Municipal election in Canada

The 1899 municipal election was held December 11, 1899. It was the first municipal election in which only a portion of the aldermen were to be elected; in 1898, three of the six aldermen elected were elected to two-year terms in preparation for a system in which only half of the aldermen would be up for election each year. Kenneth McLeod, Alfred Jackson, and Kenneth W. MacKenzie were all only halfway through their two-year terms at the time of the election. However, MacKenzie resigned in order to become mayor, leaving council with four vacancies.
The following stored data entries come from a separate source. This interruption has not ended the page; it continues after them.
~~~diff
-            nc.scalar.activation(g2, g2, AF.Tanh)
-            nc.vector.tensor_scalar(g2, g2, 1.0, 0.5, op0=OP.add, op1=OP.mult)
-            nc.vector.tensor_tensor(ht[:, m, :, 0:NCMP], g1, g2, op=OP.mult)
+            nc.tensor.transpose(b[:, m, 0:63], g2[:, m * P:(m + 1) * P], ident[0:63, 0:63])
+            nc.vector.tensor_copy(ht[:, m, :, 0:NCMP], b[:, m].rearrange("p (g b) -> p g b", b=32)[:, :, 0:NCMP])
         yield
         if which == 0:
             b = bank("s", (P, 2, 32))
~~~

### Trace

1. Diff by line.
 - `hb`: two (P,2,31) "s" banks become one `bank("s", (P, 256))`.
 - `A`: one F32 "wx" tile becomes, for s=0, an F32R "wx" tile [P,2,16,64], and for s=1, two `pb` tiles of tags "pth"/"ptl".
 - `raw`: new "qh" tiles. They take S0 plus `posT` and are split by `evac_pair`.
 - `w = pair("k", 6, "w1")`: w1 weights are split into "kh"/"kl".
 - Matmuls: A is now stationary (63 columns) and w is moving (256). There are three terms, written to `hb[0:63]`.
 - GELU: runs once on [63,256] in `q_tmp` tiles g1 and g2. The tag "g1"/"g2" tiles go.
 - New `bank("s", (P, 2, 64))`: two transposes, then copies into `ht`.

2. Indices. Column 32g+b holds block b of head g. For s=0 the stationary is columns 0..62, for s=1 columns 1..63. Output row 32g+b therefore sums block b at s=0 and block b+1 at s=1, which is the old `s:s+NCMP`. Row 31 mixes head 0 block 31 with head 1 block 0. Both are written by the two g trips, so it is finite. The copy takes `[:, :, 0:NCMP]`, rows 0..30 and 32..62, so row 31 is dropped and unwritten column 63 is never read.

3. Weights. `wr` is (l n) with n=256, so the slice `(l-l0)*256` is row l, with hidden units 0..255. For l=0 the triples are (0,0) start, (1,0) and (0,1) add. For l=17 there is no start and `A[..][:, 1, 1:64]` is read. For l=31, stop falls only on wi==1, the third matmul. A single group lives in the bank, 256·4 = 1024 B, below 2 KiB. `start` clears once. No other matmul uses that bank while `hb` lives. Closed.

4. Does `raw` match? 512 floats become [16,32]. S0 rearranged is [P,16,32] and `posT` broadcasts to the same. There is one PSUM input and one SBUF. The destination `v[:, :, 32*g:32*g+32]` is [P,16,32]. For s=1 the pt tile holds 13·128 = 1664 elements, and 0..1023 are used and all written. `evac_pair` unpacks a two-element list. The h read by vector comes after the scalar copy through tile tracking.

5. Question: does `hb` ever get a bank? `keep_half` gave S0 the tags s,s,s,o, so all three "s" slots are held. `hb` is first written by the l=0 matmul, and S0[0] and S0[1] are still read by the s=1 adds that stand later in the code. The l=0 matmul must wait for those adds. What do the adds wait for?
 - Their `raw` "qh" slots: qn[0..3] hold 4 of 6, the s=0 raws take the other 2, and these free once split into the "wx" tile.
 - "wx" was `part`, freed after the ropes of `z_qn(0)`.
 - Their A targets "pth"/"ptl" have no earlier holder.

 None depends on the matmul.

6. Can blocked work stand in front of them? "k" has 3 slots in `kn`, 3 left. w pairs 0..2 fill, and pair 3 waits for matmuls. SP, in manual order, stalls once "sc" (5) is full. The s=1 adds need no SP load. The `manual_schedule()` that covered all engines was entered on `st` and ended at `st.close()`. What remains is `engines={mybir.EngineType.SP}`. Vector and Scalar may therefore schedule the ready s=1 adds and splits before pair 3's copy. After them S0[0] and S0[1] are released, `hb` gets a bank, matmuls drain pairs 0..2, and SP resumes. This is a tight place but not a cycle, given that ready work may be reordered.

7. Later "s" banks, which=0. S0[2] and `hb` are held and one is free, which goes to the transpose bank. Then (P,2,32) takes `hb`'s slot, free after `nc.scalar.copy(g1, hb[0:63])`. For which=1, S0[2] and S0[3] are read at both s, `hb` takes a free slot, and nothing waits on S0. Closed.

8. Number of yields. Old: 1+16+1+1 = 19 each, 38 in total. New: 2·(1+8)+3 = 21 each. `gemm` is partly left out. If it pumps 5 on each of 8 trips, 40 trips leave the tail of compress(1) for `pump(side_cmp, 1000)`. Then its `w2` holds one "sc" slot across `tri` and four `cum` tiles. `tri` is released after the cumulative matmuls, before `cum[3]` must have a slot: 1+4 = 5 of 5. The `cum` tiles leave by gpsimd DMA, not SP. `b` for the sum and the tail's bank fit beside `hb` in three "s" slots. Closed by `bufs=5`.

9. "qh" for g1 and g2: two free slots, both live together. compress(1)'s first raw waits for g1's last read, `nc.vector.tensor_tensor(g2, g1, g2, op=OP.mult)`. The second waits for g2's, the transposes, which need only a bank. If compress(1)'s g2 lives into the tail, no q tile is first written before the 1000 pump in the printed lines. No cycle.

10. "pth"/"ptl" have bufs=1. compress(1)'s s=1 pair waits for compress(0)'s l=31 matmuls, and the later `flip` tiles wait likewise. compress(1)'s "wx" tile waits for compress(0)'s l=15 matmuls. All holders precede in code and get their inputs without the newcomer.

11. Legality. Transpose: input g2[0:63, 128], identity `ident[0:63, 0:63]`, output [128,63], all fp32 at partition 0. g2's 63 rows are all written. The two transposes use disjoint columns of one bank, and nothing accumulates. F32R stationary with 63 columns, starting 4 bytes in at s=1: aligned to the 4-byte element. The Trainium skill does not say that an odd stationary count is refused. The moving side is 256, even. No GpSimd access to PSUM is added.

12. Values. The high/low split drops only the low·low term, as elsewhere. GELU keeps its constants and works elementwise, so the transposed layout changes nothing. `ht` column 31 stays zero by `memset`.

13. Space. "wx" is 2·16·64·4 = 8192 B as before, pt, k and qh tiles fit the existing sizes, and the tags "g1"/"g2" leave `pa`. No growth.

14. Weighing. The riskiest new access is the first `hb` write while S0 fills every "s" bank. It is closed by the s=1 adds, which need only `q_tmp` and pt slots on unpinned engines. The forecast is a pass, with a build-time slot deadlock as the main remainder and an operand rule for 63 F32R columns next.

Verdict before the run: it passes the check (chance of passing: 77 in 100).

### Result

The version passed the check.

Only three were filled by the election; council appointed Henry Goodridge to fill the fourth seat until the 1900 election.

==Voter turnout==

221 ballots were cast out of 613 eligible voters, for a turnout of 36.0%.

==Results==

(bold indicates elected, italics indicate incumbent)

===Mayor===

Kenneth W. MacKenzie was acclaimed as mayor.

===Aldermen===

- Robert Lee - 156
- Colin Strang - 147
- Alfred Brown - 124

Information about defeated candidates for this election is no longer available.

===Public school trustees===

Matthew McCauley, William Short, Colin Strang, Alex Taylor, and Hedley C. Taylor were elected. Detailed results are no longer available.

===Separate (Catholic) school trustees===

Nicolas Dubois Dominic Beck, Joseph Henri Picard, Antonio Prince, and Georges Roy were elected. Detailed results are no longer available.